While Wagner did not compose an Orpheus, he depicted the struggles of the artist in Die Meistersinger. His compatriot Offenbach treated them far more flippantly in his opéra-bouffon Orphée aux enfers, even allowing his titular musician to play a riff on Orpheus’s most famous number, ‘Che farò senza Euridice’, from Act 3 of Gluck’s opera. Offenbach’s Orpheus is only too pleased that Pluto has whisked off Eurydice, so that he is free to play with his pupils and admirers; and Eurydice finds partying in the underworld far too much fun to want to return to her former life. Offenbach’s gods are lascivious and venal, much like the politicians of Second Empire France whom they were designed to lampoon. 
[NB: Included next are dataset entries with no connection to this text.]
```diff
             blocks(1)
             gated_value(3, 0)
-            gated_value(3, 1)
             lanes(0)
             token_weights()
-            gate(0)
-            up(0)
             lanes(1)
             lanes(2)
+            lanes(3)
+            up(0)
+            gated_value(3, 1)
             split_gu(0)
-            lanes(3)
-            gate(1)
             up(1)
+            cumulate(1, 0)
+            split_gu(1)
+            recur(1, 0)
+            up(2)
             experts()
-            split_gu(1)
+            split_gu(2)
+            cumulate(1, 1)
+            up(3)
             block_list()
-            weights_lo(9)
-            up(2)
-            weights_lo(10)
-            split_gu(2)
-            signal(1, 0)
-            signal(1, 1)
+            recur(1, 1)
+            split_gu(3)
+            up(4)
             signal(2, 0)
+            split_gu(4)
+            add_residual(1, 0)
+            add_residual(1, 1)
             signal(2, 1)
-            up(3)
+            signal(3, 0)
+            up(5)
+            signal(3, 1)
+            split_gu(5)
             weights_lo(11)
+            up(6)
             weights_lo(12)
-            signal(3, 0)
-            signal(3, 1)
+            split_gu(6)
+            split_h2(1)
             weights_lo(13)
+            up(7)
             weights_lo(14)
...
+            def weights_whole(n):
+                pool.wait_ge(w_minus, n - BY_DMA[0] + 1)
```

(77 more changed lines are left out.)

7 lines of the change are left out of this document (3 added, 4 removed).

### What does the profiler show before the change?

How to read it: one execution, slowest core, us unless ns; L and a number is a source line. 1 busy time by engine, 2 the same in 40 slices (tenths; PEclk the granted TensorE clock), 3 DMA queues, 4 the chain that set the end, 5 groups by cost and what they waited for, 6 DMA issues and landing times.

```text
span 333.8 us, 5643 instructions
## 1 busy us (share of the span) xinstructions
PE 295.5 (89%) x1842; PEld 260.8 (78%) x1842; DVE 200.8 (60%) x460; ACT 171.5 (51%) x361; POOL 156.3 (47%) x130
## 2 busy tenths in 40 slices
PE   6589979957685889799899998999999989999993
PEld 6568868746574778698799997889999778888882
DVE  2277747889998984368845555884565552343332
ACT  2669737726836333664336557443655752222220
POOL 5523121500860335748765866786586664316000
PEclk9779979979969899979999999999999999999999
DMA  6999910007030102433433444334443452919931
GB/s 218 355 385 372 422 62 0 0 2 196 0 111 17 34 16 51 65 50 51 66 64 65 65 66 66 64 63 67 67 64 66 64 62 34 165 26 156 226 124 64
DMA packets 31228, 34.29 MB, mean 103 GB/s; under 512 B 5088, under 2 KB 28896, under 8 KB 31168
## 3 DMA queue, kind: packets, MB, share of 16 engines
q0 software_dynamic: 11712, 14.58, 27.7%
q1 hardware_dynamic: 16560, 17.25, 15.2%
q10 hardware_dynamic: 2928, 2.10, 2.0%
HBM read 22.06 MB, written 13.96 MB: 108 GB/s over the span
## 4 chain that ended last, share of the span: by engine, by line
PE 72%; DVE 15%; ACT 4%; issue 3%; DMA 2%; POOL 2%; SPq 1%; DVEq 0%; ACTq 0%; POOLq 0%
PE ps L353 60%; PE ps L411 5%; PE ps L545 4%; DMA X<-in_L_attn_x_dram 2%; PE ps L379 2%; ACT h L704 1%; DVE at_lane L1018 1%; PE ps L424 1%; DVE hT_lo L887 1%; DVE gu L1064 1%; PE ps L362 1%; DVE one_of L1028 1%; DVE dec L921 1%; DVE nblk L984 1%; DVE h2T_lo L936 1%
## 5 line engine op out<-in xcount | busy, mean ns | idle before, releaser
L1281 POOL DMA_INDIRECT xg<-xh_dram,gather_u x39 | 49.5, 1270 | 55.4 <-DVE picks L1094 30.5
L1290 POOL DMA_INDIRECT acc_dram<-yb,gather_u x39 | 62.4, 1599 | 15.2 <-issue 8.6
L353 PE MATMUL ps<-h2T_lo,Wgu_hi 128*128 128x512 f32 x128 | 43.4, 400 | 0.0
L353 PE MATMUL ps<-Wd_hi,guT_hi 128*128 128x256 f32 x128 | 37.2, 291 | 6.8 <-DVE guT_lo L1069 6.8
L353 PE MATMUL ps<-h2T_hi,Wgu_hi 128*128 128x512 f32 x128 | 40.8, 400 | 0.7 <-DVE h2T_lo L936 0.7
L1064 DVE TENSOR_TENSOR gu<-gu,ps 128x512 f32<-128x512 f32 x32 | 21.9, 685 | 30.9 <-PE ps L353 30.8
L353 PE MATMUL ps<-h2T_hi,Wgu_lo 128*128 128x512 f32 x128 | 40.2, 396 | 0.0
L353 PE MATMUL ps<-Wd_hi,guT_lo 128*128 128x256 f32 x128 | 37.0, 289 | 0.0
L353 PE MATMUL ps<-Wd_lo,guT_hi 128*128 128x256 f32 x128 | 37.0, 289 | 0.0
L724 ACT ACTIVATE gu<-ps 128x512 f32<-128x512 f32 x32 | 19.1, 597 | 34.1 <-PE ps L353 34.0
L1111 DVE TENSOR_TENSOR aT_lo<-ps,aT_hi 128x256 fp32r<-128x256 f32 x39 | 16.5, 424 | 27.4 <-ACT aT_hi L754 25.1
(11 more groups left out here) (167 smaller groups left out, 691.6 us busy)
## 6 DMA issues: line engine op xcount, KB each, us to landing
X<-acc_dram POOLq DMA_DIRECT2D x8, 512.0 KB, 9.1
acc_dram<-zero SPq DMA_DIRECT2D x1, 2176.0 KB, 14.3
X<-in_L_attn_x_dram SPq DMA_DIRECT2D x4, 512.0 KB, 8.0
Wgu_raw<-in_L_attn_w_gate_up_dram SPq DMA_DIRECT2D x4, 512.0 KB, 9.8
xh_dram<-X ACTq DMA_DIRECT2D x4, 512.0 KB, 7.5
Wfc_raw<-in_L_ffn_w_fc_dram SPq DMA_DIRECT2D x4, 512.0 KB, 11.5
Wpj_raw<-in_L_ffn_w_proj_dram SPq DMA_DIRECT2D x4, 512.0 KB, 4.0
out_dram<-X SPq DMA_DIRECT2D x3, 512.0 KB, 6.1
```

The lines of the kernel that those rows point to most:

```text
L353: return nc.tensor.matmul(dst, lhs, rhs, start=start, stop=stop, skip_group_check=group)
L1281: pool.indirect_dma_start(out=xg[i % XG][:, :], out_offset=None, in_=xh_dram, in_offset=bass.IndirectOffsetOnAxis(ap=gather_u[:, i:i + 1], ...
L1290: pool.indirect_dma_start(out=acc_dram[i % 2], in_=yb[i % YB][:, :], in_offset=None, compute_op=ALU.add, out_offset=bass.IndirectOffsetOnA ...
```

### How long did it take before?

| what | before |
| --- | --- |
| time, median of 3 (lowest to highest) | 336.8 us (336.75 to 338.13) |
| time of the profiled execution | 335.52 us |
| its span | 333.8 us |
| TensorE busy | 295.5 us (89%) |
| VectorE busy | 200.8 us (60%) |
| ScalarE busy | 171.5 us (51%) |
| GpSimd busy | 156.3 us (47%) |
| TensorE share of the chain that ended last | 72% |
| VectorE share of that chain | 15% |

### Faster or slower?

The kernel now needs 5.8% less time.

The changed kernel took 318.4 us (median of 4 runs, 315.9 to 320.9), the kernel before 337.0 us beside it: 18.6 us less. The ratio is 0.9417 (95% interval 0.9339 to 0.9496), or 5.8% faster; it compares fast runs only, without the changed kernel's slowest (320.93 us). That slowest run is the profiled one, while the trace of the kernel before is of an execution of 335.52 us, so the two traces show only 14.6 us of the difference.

Offenbach’s irreverence extended beyond politics to the cultural scene. He punctured the pompous pretensions of French grand opera with irresistible tunes and wit. He shares with Rossini the knack of writing music which creates laughter. His satire still strikes targets today.

 
Photo: Orphée aux Enfers, Festival d'Aix-en-Provence © Elisabeth Carecchio

The enduring resonance of the Orpheus myth is shown by its appeal to more recent composers, among whom one might cite Stravinsky’s ballet Orpheus; Harrison Birtwistle’s lifelong obsession culminating in his masterwork The Mask of Orpheus and the later chamber opera The Corridor in which Eurydice becomes the central character; Philip Glass’s Orphée; Ricky Gordon’s Orpheus & Eurydice.
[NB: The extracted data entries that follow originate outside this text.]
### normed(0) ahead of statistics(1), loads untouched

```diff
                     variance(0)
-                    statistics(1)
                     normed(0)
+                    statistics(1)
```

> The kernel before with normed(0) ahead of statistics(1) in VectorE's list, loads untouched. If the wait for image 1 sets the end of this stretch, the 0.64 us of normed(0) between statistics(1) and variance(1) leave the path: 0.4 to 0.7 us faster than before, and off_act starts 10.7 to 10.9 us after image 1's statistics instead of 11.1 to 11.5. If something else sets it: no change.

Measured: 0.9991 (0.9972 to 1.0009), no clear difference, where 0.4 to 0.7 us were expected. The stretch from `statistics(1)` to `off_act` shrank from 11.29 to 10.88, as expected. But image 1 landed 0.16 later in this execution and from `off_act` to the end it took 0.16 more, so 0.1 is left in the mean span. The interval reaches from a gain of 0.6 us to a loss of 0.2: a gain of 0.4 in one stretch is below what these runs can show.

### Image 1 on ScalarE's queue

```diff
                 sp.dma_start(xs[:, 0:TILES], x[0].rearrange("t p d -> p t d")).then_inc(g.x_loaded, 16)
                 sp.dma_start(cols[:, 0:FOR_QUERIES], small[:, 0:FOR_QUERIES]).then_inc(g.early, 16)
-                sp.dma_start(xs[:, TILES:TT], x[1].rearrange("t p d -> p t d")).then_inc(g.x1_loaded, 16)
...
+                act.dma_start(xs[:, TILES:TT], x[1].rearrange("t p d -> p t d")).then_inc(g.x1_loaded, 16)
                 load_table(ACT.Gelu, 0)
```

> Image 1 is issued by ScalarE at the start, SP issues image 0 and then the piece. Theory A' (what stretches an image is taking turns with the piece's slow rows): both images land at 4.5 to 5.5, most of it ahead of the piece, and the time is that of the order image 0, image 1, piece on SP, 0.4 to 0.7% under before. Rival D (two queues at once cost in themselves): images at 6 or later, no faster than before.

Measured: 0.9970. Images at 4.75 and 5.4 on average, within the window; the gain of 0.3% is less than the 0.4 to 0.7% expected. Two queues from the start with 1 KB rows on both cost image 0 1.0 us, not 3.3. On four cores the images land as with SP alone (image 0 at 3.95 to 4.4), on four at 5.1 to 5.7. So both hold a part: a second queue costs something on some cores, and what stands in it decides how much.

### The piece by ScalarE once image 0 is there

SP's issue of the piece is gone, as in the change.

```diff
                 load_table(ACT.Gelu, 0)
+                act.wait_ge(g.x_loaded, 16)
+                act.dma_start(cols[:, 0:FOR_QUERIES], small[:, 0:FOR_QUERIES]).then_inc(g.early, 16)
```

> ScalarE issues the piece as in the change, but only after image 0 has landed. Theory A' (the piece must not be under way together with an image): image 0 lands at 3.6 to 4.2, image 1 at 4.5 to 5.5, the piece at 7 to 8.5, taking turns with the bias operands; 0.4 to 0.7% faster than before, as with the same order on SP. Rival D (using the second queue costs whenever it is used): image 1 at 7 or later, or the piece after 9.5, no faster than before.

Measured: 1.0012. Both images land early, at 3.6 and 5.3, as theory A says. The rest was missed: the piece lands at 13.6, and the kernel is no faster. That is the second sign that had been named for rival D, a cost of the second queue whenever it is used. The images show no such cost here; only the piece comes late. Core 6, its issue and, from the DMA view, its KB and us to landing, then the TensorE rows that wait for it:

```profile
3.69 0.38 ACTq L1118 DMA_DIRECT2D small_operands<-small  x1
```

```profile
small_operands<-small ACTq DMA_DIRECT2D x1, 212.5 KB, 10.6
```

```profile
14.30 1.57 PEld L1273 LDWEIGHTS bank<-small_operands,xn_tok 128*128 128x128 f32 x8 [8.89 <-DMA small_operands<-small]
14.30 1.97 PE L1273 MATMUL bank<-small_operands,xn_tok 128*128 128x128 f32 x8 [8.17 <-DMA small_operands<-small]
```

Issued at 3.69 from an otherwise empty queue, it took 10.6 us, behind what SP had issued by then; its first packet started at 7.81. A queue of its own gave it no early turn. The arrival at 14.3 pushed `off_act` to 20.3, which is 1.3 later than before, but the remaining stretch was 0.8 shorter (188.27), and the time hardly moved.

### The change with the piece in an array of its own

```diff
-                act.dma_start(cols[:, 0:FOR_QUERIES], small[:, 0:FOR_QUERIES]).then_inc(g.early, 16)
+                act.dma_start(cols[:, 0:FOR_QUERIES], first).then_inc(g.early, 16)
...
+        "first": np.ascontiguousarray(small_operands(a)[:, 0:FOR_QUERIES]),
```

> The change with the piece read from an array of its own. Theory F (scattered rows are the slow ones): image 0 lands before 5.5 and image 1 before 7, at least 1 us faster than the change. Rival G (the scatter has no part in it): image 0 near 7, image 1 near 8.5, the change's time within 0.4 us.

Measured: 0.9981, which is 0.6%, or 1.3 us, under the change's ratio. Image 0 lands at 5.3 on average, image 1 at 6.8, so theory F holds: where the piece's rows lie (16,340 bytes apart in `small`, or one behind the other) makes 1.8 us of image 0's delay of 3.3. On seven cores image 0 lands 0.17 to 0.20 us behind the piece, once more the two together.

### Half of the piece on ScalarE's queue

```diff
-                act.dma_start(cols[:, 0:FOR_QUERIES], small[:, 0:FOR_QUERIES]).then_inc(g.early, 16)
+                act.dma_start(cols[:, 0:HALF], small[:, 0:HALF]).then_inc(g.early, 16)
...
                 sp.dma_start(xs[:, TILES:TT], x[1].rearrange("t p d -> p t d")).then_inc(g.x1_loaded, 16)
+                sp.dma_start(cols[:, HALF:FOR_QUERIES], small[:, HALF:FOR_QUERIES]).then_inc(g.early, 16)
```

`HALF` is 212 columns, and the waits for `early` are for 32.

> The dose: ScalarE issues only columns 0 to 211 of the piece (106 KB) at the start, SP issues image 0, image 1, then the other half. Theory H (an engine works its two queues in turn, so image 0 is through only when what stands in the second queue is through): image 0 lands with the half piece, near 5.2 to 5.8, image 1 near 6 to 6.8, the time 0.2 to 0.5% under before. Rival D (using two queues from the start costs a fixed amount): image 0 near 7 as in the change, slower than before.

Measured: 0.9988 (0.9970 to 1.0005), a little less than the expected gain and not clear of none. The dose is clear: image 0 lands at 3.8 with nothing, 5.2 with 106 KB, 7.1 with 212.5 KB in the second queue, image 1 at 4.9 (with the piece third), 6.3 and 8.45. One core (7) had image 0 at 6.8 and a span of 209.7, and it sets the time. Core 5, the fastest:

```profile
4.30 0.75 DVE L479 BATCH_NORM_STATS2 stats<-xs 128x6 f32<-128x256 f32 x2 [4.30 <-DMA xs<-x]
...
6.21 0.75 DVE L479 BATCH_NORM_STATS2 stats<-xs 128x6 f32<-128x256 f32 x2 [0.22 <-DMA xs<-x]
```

Opera North in Leeds has spent five years devising Orpheus, a treatment of the myth which fuses Italian baroque and Indian classical music. The story follows that of Monteverdi’s opera, but the setting is that of a wedding between a western man and an Asian woman. The music combines one-third pure Monteverdi with one-third Indian classical and one-third fusion of the two musical worlds. The joint musical directors are sitarist and composer Jasdeep Singh Degun and baroque specialist Laurence Cummings, who also conducted the Garsington Orfeo. The cast is an equal mix of western and South Asian performers; and the director is Anna Himali Howard. Hard to predict in advance, the project is testament to the lasting life of a story which predates Homer.

Shelley claimed that ‘poets are the unacknowledged legislators of the world’. Icarus used wings to fly too close to the sun, so that the wax securing them melted and he fell to be drowned in the sea for his presumption. Orpheus’s devotion to the sun god enraged the Thracian Maenads, followers of the rival god Dionysus, and they tore him to pieces. As his severed head and lyre floated down the river Hebrus to the sea, they were still singing mournful songs.